The expected result for given values should be:
+------+-------------+-------------+
| l_id | l_curr_time | r_curr_time |
+------+-------------+-------------+
| 1 | 3 | 5 |
| 1 | 3 | 7 |
| 2 | 4 | 5 |
| 2 | 4 | 7 |
| 3 | 6 | 7 |
| 3 | 6 | 8 |
| 4 | 10 | 11 |
| 4 | 10 | 12 |
+------+-------------+-------------+
I have following solution which works for one closest value. But I do not like it very much because it silently rely on fact that GROUP BY will remain the first occurrence from group:
SELECT l_id, l_curr_time, r_curr_time, time_diff FROM
(
SELECT *, ABS(r_curr_time - l_curr_time) AS time_diff
FROM left_table
JOIN right_table ON 1=1
WHERE r_curr_time >= l_curr_time
ORDER BY l_id ASC, time_diff ASC
) t
GROUP BY l_id;
The output is following:
+------+-------------+-------------+-----------+
| l_id | l_curr_time | r_curr_time | time_diff |
+------+-------------+-------------+-----------+
| 1 | 3 | 5 | 2 |
| 2 | 4 | 5 | 1 |
| 3 | 6 | 7 | 1 |
| 4 | 10 | 11 | 1 |
+------+-------------+-------------+-----------+
4 rows in set (0.00 sec)
As you can see I am doing JOIN ON 1=1 is this OK also for large data (e.g. if both left_table and right_table has 10000 rows then Cartesian product will be 10^8 long)?
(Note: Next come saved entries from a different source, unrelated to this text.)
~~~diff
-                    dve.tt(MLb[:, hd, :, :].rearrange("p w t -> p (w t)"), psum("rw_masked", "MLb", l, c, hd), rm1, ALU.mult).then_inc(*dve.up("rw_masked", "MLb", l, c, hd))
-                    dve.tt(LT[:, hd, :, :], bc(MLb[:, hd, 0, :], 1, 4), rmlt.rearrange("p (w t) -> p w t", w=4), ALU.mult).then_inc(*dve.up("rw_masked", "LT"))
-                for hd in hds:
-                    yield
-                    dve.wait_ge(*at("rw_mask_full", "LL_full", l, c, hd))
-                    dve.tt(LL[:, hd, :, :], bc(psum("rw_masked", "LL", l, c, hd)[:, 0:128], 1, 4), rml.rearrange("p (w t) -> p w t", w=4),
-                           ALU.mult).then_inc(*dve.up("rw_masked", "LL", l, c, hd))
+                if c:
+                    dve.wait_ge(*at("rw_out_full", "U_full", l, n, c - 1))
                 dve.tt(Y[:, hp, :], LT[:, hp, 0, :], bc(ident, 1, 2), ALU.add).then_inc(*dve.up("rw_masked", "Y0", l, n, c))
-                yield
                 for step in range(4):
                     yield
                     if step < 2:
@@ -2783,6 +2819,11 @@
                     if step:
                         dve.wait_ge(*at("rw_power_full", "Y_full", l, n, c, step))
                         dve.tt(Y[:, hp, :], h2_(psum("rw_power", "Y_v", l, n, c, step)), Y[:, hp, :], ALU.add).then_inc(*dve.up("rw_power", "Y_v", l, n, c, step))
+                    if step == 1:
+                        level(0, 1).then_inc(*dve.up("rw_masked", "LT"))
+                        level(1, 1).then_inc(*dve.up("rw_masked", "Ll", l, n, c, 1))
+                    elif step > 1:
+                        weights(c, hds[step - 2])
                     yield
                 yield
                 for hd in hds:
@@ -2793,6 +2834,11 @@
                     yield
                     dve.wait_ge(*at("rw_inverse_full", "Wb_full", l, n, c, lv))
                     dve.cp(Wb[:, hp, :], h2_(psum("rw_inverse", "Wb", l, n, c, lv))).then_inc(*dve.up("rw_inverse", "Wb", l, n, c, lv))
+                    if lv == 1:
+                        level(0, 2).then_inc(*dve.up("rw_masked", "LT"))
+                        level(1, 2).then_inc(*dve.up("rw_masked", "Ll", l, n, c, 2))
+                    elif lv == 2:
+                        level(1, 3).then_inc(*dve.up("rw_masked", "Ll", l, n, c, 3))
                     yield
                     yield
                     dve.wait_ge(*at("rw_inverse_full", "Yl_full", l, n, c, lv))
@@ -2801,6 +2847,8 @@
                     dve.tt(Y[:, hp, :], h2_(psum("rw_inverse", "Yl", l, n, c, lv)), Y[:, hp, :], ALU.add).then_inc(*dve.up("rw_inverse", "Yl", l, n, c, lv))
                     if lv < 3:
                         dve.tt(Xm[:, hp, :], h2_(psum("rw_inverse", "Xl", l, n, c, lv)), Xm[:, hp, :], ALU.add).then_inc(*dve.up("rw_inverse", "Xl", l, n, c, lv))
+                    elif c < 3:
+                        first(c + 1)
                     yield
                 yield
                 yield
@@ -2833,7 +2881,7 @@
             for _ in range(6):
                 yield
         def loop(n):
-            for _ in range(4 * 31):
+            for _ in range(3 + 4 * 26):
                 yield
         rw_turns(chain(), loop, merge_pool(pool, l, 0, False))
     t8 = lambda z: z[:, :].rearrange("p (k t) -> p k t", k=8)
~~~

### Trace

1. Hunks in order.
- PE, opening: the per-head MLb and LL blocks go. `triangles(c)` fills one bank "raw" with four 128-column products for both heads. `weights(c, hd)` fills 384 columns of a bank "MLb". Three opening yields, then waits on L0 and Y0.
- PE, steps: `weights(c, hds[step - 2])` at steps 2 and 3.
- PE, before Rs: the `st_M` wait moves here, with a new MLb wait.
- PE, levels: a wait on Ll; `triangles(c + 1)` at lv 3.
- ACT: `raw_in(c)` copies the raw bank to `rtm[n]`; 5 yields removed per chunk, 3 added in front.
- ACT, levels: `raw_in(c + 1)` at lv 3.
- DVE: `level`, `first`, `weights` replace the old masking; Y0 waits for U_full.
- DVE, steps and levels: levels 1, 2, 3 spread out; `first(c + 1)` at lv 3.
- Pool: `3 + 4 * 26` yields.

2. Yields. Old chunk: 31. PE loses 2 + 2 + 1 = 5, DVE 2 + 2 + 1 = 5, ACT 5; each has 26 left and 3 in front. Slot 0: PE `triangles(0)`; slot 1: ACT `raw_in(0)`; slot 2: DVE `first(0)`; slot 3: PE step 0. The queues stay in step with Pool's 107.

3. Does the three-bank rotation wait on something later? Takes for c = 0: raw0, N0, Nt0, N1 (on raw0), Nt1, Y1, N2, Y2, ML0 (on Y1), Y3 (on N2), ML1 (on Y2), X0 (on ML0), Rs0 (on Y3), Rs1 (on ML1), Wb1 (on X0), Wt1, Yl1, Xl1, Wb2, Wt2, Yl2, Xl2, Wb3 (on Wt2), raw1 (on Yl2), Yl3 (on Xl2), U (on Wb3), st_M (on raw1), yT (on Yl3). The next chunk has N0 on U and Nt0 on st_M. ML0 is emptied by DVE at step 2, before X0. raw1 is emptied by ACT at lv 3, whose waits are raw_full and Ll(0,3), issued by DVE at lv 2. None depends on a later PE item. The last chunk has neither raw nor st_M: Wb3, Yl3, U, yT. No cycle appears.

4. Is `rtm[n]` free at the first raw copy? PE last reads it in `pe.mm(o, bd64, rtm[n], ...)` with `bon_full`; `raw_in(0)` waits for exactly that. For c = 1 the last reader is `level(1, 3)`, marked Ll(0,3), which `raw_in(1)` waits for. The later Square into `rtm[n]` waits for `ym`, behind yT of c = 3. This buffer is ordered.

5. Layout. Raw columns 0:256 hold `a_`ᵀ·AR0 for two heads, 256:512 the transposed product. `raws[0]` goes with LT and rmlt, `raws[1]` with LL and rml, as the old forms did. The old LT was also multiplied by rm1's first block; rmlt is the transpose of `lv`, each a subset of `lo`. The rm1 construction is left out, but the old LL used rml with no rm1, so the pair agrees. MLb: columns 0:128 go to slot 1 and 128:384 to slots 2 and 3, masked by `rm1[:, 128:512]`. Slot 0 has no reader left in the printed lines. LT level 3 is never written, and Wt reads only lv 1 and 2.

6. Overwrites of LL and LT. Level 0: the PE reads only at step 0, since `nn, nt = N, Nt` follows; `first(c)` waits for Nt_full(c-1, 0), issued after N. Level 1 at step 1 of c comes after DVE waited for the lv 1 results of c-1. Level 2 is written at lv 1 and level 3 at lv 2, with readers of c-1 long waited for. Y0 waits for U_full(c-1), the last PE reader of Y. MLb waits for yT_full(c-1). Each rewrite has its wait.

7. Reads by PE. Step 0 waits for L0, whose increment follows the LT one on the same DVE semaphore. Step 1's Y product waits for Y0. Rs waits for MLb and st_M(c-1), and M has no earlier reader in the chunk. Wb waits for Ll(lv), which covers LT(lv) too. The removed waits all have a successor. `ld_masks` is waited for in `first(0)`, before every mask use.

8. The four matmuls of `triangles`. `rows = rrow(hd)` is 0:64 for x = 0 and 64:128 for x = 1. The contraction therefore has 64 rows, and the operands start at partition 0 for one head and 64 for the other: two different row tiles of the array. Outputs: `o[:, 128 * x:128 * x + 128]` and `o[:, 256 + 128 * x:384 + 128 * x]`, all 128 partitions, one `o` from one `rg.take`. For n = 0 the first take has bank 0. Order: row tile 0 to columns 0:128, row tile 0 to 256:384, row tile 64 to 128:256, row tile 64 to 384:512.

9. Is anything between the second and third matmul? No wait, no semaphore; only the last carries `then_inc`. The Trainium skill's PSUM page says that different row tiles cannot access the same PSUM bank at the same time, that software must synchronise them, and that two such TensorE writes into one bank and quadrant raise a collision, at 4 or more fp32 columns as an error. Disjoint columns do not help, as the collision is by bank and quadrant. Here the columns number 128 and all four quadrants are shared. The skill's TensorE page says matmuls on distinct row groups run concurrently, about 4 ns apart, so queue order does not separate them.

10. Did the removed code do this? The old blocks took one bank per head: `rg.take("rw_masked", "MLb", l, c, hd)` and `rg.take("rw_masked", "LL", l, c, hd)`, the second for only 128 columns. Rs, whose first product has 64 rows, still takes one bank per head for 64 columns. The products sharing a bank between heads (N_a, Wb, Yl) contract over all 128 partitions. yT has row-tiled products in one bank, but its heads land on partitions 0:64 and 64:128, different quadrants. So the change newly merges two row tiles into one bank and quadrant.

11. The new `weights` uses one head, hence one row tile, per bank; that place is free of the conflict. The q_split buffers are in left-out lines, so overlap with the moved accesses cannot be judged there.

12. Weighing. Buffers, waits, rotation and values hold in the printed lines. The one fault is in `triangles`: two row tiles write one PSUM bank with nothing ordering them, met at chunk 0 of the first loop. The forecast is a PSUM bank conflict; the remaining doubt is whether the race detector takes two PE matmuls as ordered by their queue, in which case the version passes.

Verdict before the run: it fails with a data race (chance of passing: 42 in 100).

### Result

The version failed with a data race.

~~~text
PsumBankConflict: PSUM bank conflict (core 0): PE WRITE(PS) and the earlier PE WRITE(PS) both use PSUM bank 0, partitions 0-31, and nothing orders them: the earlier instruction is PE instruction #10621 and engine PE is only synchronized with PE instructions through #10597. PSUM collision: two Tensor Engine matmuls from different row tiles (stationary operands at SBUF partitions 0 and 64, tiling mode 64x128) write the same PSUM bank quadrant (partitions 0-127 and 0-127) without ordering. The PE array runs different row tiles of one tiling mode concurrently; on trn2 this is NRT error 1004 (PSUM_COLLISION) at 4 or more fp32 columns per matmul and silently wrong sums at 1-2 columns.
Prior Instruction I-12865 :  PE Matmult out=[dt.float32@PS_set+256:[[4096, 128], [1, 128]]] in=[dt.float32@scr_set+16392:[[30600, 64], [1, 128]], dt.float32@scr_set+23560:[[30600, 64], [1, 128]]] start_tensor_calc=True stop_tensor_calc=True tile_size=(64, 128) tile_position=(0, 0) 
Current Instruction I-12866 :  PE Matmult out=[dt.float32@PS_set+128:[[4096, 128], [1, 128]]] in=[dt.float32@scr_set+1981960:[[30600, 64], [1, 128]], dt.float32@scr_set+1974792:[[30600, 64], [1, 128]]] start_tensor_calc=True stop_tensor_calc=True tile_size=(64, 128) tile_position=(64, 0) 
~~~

Despite this lack I thing JOIN ON 1=1 is the only possible solution because first I need to create all possible combinations from existing tables and then pick up the ones which satisfies the condition, but if I'm wrong please correct me. Thanks.
This question is not trivial. In SQL Server or postgrsql it would be very easy because of the row_number() over x statement. This is not present in mysql. In mysql you have to deal with variables and chained select statements.
To solve this problem you have to combine multiple concepts. I will try to explain them one after the other to came to a solution that fits your question.
Lets start easy: How to build a table that contains the information of left_table and right_table?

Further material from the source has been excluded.